There are signs and tests that life presents that challenge us and keep us honest with ourselves. There are moments in time, I have found, that are significant. While everyone is different and unique in their own right, with their own opinions of right and wrong, most people lean towards what society has deemed right, and that is not necessarily correct. Something right could merely be what society considers right, but not correct to the mystic law of the universe. This is how I have felt my whole life.
My mother joined Nichiren Buddhism when I was just a baby, so my first words were, "Nam MyoHo Renge Kyo."
I have had the great fortune to have met my mentor, Daisaku Ikeda in
person on a number of occasions when I was in my youth and remember all
his words of encouragement when he asked that the men's division and
women's division foster capable young people to take the torch of this
Buddhism and carry it on into the future, so that the spirit of mentor
and desciple never dies and the attainment of Kosen Rufu (World Peace)
will be realized. President Ikeda's message has remained the same
throughout my life, constantly speaking about the youth and how vital
their role is in society and in our faith.
have practiced for more than 4 decades now and have grown into an
adult. My life has been extraordinary, walking the path of Kosen Rufu,
challenging myself and encouraging others to keep fighting through all
obstacles no matter what. The rewards of my practice and striving to
maintain the mentor desciple spirit are unbelievable and I consider my
experiences to be more valuable than all the treasures of the world.
Today, I would like to touch on my quirks...
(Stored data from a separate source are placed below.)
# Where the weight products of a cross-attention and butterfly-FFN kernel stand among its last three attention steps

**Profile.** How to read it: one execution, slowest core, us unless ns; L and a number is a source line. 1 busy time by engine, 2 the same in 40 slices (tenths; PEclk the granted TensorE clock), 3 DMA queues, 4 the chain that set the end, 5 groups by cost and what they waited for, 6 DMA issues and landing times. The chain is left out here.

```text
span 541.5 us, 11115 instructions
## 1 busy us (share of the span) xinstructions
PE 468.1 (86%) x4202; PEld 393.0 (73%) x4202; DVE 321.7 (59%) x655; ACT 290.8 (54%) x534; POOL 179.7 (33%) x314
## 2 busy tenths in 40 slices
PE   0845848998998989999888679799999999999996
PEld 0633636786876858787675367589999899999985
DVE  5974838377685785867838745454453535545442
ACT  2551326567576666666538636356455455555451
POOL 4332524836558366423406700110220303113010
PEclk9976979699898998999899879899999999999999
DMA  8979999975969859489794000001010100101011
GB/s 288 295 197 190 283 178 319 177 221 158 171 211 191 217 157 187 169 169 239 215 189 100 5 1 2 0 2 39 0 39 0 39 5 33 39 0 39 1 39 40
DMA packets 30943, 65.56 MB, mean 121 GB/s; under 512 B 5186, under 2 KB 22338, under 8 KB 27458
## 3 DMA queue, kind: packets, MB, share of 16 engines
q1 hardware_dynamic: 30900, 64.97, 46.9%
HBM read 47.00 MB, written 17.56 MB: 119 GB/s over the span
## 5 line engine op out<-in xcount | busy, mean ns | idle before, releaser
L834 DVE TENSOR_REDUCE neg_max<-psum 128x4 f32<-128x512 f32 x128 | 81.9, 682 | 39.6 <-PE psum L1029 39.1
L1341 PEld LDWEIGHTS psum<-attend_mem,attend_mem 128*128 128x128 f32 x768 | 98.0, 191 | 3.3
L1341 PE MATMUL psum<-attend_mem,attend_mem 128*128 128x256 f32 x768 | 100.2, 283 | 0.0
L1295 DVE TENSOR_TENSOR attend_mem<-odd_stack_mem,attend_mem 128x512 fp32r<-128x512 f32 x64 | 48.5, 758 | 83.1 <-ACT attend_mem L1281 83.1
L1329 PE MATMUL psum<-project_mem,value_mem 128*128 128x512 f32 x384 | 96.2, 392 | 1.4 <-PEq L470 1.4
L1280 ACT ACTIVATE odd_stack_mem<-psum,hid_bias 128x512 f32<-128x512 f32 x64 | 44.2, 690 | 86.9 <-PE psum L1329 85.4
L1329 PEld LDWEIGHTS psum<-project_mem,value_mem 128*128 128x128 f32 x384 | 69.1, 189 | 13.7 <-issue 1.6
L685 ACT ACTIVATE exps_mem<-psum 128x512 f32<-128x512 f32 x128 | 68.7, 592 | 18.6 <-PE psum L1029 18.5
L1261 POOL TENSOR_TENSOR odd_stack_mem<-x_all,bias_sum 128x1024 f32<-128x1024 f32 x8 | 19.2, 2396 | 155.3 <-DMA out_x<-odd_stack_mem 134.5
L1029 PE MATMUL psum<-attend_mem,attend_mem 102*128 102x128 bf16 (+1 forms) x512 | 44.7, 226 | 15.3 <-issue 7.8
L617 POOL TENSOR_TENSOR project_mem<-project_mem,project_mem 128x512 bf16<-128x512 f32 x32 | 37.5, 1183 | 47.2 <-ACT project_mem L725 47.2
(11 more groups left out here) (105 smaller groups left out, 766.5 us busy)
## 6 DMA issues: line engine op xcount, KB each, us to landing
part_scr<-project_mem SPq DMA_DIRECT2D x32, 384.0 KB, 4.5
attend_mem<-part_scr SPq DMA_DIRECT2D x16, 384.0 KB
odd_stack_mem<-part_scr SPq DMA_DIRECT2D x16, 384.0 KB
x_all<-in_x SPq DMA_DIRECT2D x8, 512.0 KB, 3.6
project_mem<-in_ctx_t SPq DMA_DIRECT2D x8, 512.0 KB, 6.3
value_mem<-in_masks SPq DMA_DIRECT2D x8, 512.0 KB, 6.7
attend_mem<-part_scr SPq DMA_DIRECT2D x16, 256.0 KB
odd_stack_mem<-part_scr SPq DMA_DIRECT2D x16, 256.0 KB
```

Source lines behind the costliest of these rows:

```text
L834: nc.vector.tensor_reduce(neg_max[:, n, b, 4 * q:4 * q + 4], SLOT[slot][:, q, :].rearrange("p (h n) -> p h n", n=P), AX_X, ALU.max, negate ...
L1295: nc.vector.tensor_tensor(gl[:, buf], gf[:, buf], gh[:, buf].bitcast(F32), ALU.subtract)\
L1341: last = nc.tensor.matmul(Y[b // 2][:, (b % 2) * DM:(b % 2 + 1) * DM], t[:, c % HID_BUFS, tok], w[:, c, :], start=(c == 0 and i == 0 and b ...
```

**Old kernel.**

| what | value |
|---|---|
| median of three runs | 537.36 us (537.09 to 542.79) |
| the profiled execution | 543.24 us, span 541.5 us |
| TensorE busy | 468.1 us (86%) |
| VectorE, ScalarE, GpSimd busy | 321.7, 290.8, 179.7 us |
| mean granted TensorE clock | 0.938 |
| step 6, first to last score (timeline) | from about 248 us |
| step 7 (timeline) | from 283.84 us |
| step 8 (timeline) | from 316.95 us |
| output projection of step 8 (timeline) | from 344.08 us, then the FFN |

I am not just a Buddhist, I am a human being with quirks. One thing
that I grew up knowing about myself, is that I treasure all life and at a
young age, had a deep awareness that we share this planet with
creatures that are not human. My quirk takes me a step beyond what
society deems reasonable sometimes, but I am okay with that.
Now then, here's the story...
A while back, not too long ago...perhaps a month ago, I woke up in the
morning, went to my bathroom, turned the light on and was about to lean
into the bath/shower to turn the water on for my bath, when I noticed a
cockroach. My initial reaction, which has always been my reaction to
these creatures was to squeal in disgust, and I did. My mind has a hard
time with this, as I believe in life and do not wish to take another
life into my hands, even if it is a cockroach, if it can be avoided. I
lack the courage to pick it up and take it outside, I admit this and I
started to panic a little - remember, I am quirky. I could not think of
anything else to do, but grab the bottle of Pine Sol and drench it
until it died, which believe me, is not an easy thing for me to do, as I
But...I did exactly that, and
as the Pine Sol soaked the cockroach, I watched it. I saw it struggle
for its life and it hurt me inside to be the one responsible for ending
its life. The movements of this cockroach got slower and slower, until
all movement ceased to exist. The cockroach was lifeless and I was
stunned for a moment. I gathered a bunch of toilet paper and picked it
up and tossed it into the toilet and flushed it down, never to see it
again, but a sense of relief did not occur, rather a sense of grief
poured over me. My mind immediately works itself into thoughts of karma
and how this affected both mine and the cockroach.
For some, this seems ridiculous and even humorous, but to me, it was
not a proud moment. As a child, if I had a choice to walk on grass or
pavement, I chose pavement, for I did not want to kill the grass, nor
the bugs that lived at the base of the grass...yes, I was quite quirky,
and still am obviously.
Now i bring you to today...
Today, I went to the pool to read a chapter of "The Human Revolution"
in the hot tub, so my back could get some heat, which was needed because
I lifted a heavy box and injured the already damaged disks from a
decade or so ago. It soon got to be very hot, so I decided to take a
swim in the pool to cool off. I jumped in and it was very refreshing
and I swam a few laps, when I noticed a bee floating in the pool.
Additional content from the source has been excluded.